BASIC Computer Games
- Cover of the 1973 edition
- Author: David H. Ahl
- Cover artist: Bob Barner
- Subject: Computer programming
- Publication date: 1973

= BASIC Computer Games =

1973 book of computer programs

BASIC Computer Games is a compilation of type-in computer games in the BASIC programming language collected by David H. Ahl. Some of the games were written or modified by Ahl as well. Among its better-known games are Hamurabi and Super Star Trek.

Originally published by DEC in 1973 as 101 BASIC Computer Games, the book was so popular that it had two more printing runs, the last in March 1975. The programs in these books were mostly written in the BASIC dialect found on Digital's minicomputers, although some could not be converted and appeared in different dialects like Dartmouth BASIC.

In 1974, Ahl left DEC. He purchased the rights to the book and republished it under the new name. With the release of the first microcomputers, and Microsoft BASIC soon after, the collection added several new games, removed some, and those that remained from the original were ported to this dialect. By the early 1980s, with tens of millions of home computers in the market, it had become the first computer book to sell a million copies.

== History ==
Around 1971, Ahl ported two popular early mainframe games from DEC's FOCAL language to BASIC: Hamurabi and Lunar Lander. He published the BASIC versions in DEC's educational newsletter, EDU, which he edited. Their popularity was such that he called for more submissions for future editions of the newsletter, and quickly gathered many, with a considerable group of them coming from high school students.

The wide availability of BASIC on various platforms, notably the Data General Nova and HP 2100 series, led to considerable porting effort to and from the DEC platform. In July 1973, Ahl published a selection of these submissions as 101 BASIC Computer Games, which quickly sold out. This led to two further printing runs in April 1974 and March 1975. Ahl later noted that number "was far more books than there were computers around, so people were buying three, four, five of them for each computer."

In 1974, Ahl left DEC to start Creative Computing magazine. The next year saw the launch of the first microcomputers and 101 became quite popular with the owners of these machines. The release of the "1977 Trinity" machines (Apple II, Commodore PET, and TRS-80) was soon followed by a great many new competing microcomputer platforms featuring BASIC, along with the userbase to go with them, and demand for the book led to a second edition in 1978. This version removed non-DEC games, replaced them with some of the many submissions he had over the years, and ported those that remained into MS-BASIC format.
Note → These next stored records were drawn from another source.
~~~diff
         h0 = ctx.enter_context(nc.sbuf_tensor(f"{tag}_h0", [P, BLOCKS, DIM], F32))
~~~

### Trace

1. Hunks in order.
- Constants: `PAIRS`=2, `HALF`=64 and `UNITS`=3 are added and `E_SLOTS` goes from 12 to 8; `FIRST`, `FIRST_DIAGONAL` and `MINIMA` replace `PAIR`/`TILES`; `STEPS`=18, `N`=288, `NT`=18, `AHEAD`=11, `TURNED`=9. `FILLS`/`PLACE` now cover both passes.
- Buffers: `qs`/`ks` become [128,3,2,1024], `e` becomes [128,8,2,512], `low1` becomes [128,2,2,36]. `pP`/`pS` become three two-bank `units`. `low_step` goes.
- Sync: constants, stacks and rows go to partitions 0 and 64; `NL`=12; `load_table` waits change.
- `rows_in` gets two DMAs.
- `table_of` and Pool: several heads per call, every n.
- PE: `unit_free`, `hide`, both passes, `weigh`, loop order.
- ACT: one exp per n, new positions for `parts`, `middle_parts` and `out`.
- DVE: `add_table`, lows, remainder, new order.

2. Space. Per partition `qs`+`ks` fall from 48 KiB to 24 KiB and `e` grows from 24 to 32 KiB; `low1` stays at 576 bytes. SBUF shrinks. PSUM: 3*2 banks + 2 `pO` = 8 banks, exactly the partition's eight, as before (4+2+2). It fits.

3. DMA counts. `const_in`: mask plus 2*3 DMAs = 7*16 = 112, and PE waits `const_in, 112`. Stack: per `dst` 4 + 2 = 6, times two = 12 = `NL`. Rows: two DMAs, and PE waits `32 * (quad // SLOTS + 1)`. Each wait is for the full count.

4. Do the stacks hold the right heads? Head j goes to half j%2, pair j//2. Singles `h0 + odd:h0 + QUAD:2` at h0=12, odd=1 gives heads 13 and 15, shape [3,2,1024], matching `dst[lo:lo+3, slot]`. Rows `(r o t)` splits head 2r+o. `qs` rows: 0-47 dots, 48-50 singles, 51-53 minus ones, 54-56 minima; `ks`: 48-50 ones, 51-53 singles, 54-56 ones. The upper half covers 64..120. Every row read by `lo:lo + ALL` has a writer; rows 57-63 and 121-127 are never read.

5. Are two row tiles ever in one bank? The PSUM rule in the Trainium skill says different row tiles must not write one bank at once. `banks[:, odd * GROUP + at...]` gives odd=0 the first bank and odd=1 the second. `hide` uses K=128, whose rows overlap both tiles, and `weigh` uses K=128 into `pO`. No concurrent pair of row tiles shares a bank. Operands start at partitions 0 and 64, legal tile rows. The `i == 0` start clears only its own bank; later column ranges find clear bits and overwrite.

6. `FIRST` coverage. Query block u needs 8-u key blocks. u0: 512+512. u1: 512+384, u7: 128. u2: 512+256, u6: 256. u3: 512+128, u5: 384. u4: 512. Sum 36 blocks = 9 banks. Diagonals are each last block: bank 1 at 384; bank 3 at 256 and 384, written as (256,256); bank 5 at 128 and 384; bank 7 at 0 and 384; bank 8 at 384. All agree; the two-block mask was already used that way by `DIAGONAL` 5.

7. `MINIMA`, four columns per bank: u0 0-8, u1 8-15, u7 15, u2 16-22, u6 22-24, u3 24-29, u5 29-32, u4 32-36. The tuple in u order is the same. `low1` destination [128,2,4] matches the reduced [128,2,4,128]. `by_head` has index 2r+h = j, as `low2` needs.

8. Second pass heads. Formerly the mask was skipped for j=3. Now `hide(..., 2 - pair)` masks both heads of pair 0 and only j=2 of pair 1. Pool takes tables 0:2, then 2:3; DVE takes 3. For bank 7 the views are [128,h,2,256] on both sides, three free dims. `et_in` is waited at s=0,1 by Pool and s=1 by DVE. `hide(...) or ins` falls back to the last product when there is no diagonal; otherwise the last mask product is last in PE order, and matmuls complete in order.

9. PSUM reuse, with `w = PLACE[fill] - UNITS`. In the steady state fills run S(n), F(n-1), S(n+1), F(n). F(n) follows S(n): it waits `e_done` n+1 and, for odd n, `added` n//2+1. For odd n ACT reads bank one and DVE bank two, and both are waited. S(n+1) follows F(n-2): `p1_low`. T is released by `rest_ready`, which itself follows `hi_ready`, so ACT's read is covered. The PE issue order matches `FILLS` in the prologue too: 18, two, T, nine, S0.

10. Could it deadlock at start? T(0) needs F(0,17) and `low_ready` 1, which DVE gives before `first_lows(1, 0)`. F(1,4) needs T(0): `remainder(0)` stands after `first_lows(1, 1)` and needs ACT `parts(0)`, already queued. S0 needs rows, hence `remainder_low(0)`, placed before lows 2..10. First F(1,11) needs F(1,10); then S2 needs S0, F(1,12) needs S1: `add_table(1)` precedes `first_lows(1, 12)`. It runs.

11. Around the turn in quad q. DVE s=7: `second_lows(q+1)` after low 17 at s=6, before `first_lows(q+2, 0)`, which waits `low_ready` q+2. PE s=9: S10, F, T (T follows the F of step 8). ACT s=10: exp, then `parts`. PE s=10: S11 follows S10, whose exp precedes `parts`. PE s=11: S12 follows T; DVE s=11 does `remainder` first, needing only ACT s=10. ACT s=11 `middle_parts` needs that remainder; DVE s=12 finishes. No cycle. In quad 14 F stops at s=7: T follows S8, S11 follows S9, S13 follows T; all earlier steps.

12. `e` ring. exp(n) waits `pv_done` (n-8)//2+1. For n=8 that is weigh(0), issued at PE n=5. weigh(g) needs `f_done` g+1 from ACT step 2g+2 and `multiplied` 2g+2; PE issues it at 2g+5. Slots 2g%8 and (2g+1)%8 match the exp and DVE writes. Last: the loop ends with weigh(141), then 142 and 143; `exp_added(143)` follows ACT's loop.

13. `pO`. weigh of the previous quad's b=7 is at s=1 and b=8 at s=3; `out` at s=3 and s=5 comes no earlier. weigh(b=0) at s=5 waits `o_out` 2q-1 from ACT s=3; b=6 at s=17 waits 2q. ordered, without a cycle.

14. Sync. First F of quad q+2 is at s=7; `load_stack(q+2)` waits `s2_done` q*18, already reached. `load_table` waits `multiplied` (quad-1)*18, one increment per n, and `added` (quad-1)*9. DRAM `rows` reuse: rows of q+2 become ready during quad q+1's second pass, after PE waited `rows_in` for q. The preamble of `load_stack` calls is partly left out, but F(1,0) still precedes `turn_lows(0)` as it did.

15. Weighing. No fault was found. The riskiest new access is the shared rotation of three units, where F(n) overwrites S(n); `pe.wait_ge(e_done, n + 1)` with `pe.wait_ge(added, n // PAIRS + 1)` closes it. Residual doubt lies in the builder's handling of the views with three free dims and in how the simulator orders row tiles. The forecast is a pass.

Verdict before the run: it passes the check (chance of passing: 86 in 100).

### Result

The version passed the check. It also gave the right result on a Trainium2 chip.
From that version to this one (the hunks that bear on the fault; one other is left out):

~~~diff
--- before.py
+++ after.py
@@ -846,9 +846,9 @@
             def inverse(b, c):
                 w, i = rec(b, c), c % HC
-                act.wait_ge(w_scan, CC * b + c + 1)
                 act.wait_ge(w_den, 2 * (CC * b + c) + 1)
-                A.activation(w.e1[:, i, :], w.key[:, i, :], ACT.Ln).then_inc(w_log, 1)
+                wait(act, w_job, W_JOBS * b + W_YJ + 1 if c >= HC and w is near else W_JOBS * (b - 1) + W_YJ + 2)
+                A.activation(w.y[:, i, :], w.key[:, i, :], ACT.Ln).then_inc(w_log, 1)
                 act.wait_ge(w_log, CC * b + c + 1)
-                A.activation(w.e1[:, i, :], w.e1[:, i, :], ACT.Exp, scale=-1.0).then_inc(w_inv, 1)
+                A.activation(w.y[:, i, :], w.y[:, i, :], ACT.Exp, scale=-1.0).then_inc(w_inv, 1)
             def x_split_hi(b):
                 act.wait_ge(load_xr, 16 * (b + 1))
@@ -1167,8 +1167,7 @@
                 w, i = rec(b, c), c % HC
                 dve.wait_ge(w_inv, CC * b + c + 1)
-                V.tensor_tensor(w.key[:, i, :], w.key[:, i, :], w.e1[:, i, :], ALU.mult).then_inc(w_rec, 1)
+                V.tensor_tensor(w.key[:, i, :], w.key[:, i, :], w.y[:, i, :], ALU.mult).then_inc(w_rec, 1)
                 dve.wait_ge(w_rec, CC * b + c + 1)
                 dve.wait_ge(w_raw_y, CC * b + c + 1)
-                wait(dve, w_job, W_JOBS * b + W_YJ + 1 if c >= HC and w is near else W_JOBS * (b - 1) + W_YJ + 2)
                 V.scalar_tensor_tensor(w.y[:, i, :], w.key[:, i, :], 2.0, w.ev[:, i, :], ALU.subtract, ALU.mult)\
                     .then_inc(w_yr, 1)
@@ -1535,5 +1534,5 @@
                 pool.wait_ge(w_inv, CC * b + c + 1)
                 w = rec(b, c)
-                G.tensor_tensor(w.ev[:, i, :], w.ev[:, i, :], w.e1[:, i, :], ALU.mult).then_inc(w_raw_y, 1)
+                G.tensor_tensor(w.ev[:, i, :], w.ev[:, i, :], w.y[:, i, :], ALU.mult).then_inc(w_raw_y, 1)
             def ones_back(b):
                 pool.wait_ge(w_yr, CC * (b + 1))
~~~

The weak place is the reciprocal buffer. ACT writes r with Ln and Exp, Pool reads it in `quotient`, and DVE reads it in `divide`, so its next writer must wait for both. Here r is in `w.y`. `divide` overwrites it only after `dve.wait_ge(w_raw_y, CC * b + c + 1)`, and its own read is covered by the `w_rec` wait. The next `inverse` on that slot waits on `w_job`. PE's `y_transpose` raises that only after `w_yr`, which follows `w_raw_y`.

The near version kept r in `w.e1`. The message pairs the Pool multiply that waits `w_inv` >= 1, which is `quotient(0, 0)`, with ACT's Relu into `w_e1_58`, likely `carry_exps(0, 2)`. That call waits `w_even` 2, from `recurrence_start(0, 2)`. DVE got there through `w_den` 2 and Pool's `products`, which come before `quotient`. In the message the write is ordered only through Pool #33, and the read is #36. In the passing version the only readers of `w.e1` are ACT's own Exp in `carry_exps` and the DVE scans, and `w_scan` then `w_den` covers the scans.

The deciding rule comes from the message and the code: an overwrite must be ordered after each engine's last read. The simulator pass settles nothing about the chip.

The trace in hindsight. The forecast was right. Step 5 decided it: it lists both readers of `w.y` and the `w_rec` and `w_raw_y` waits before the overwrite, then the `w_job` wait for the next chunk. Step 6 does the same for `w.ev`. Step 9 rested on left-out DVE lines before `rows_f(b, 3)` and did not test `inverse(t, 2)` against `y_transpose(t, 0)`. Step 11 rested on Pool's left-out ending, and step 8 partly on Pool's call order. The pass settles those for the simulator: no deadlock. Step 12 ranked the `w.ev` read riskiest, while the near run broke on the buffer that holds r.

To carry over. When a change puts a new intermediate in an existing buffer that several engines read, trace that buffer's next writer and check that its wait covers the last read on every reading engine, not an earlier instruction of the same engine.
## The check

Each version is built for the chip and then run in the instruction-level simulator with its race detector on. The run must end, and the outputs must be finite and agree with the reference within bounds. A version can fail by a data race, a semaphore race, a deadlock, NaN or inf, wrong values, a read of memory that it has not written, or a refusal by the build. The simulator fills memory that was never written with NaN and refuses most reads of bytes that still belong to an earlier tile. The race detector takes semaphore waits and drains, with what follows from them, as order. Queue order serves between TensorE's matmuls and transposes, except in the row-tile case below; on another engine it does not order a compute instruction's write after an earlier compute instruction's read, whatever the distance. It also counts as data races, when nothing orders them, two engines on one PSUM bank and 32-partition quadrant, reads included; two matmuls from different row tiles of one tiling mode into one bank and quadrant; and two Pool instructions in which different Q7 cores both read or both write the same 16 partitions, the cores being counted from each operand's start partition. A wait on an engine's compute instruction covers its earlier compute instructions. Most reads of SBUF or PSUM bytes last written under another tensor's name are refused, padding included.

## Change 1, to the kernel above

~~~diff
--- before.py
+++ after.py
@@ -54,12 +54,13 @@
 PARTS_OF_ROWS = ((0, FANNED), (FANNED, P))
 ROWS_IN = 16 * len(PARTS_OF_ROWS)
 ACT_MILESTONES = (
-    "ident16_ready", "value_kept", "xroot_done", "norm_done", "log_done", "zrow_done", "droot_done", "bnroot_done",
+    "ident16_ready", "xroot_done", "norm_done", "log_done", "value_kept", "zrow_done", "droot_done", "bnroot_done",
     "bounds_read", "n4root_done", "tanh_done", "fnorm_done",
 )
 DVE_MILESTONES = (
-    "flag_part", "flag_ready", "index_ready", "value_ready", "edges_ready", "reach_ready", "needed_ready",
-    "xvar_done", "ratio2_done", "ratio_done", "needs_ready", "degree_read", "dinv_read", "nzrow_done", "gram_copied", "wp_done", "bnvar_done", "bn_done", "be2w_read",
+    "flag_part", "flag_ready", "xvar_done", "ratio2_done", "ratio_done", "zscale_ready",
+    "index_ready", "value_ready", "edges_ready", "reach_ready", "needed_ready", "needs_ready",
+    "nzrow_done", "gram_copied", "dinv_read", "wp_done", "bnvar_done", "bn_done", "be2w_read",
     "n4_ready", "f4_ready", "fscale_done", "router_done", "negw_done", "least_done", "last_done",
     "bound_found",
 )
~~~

By 1979, it had sold over 1 million copies, the first computer book to do so.

Sales remained strong for years, and spawned similar collections in More Basic Computer Games (1979), and Big Computer Games (1984) and Basic Computer Adventures (1984), with translations into six languages.

==Games==
- Chomp
- Civil War
- Hexapawn
- Hammurabi (based on The Sumer Game by Doug Dyment)
- Nim
- Super Star Trek

==Reception==
The first version, 101 went into a second printing and eventually sold 10,000 copies. Ahl later noted that “was far more books than there were computers around, so people were buying three, four, five of them for each computer.”

The second version, BASIC, was re-printed many times and was the first computer book to sell a million copies. Harry McCracken called it "The single most influential book of the BASIC era".

== Legacy ==
Using Vintage Basic, the games can be run on Microsoft Windows, macOS, and Linux. The source code for the book is provided (with permission of David H Ahl) on the Vintage Basic's Basic Computer Games page.
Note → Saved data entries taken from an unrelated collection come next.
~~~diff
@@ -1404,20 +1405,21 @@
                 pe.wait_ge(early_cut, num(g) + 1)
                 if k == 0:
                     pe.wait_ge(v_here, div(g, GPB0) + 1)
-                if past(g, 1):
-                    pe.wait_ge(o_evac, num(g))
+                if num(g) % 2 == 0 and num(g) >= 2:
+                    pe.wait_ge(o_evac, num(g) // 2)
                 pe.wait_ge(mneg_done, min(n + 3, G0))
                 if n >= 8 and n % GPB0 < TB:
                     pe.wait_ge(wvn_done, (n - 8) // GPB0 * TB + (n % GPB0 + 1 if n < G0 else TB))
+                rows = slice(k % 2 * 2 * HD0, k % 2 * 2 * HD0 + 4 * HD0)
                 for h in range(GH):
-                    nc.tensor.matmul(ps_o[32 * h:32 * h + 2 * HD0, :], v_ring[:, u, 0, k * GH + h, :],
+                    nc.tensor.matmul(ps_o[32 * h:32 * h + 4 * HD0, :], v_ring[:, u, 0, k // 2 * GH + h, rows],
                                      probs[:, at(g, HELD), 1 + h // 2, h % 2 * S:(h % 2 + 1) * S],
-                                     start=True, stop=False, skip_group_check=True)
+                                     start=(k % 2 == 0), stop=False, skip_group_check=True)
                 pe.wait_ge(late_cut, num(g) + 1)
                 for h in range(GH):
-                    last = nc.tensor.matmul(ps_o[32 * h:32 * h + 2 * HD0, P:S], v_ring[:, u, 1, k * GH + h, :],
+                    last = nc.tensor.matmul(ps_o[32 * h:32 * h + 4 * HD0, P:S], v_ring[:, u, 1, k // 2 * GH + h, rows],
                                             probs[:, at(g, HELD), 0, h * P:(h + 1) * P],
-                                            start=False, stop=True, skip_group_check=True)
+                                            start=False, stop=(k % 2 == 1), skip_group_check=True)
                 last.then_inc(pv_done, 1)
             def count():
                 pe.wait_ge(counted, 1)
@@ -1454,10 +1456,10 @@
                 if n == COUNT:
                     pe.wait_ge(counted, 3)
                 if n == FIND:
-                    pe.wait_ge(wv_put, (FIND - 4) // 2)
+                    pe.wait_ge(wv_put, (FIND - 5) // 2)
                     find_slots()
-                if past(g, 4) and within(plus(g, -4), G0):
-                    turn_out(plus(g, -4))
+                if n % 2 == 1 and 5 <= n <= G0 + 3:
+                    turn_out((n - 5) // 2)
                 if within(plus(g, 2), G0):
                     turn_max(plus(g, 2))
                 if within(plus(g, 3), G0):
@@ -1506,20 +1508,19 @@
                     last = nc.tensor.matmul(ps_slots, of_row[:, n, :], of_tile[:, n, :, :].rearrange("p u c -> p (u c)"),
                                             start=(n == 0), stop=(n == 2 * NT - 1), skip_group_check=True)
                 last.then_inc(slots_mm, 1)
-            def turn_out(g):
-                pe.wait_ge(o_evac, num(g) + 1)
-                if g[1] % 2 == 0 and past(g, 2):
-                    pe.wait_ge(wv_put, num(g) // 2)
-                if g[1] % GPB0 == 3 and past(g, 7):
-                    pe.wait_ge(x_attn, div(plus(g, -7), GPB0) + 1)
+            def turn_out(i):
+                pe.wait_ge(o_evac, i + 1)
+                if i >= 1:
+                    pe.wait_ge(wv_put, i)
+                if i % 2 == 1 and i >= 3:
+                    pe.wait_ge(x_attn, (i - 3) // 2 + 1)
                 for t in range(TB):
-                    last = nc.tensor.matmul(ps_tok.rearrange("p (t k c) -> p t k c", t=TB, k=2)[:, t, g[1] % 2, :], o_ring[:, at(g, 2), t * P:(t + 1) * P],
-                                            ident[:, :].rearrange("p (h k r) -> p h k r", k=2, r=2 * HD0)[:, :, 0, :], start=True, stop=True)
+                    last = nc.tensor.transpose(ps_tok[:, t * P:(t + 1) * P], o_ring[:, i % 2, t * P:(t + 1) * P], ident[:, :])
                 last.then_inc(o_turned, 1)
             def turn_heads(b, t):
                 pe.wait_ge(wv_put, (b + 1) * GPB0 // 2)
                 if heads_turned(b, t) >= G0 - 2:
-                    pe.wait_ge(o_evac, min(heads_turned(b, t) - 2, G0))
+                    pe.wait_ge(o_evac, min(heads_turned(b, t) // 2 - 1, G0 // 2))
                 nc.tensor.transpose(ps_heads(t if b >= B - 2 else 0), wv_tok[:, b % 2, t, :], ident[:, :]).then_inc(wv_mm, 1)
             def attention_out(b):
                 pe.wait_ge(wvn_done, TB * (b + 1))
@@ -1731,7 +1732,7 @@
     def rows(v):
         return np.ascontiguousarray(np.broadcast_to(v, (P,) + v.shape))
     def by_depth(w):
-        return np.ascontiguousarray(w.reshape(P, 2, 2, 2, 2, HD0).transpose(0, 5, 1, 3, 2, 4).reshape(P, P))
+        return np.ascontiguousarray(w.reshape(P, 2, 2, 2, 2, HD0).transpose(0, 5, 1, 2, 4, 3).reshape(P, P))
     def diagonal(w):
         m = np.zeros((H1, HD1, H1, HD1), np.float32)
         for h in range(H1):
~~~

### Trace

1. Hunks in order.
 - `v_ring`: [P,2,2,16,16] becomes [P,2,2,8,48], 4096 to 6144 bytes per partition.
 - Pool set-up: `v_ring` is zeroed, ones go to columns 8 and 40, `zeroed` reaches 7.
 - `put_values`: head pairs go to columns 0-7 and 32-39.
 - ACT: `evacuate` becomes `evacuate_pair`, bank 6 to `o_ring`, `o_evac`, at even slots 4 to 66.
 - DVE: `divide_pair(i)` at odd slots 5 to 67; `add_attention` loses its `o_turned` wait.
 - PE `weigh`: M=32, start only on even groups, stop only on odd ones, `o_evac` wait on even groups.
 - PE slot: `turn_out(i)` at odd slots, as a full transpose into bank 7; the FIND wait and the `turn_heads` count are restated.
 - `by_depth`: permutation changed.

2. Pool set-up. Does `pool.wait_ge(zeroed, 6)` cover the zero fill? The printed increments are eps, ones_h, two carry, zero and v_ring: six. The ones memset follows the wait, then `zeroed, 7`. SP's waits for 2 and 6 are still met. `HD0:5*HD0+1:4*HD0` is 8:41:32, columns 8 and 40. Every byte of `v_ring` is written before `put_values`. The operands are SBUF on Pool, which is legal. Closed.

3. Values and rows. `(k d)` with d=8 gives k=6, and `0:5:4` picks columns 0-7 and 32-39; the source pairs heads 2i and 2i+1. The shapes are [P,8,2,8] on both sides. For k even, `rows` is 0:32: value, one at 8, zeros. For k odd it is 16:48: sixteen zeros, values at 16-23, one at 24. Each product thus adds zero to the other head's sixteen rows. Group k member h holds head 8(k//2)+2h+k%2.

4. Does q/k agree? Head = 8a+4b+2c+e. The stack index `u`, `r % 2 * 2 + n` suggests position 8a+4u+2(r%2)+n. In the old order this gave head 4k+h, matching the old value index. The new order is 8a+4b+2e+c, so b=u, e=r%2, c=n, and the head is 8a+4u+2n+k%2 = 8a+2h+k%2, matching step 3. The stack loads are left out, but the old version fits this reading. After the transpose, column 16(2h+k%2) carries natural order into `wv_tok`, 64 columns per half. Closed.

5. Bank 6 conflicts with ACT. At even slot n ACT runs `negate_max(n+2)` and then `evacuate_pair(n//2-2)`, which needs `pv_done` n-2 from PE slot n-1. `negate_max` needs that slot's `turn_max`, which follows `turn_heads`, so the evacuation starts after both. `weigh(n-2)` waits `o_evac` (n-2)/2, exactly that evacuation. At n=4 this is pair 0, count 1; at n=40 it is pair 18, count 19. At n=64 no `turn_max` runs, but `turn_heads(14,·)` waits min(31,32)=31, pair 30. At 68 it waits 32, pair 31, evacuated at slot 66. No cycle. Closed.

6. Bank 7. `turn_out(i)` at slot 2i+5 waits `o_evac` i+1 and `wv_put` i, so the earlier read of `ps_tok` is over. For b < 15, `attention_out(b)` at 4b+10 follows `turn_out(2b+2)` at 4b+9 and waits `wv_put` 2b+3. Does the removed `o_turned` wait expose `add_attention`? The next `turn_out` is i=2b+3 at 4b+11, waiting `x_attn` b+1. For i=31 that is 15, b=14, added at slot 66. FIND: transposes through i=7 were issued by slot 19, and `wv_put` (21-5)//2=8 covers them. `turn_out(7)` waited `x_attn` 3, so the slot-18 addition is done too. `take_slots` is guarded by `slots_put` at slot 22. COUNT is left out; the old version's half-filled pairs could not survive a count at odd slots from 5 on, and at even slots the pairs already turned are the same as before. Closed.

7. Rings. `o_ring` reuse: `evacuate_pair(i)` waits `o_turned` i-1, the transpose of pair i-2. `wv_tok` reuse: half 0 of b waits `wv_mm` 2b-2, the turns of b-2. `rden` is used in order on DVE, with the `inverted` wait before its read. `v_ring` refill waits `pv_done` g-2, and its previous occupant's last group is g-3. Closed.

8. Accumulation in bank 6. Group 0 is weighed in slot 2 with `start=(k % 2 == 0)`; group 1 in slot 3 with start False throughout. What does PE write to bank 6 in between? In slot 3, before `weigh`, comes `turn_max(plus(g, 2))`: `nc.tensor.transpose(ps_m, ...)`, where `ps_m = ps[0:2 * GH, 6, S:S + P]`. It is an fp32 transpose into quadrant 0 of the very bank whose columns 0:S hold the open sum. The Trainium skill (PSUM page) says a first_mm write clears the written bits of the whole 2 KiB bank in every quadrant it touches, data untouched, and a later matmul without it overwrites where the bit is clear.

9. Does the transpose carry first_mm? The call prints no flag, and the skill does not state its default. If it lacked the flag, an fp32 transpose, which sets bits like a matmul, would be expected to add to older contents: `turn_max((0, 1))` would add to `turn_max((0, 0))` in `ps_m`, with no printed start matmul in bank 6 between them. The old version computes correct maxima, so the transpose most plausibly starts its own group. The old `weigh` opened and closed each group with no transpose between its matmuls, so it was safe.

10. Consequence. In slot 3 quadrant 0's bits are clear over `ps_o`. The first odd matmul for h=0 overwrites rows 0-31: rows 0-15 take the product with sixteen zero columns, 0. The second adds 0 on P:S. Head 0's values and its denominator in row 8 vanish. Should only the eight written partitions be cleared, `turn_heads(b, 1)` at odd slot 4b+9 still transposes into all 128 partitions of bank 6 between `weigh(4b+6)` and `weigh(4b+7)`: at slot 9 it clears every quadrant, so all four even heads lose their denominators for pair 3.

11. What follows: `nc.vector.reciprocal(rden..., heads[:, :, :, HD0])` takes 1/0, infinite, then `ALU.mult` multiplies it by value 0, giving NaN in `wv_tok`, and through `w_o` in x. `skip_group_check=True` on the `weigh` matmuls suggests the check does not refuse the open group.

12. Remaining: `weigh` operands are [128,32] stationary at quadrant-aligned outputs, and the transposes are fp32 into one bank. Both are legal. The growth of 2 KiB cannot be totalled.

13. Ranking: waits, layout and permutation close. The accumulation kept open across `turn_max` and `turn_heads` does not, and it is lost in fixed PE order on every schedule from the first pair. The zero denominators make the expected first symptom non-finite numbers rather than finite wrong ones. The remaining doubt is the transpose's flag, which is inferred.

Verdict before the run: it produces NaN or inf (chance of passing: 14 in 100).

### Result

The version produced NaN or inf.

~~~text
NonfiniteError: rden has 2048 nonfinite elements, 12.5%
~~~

A Microsoft Windows machine with the GW-BASIC interpreter can also run the games.

The games are also compilable and playable with the Microsoft Small Basic development environment for children. Computer Science for Kids has released a 2010 Small Basic Edition of the classic Basic Computer Games book called Basic Computer Games: Small Basic Edition.

A project started on GitHub in 2021 to port the games in these books to modern languages.

Program listings from the second ("microcomputer") edition, and from More Basic Computer Games, can be run by the open-source Brassica interpreter in R or Python.

With the BASIC to Javascript compiler, the original 101 games can be run in a web browser.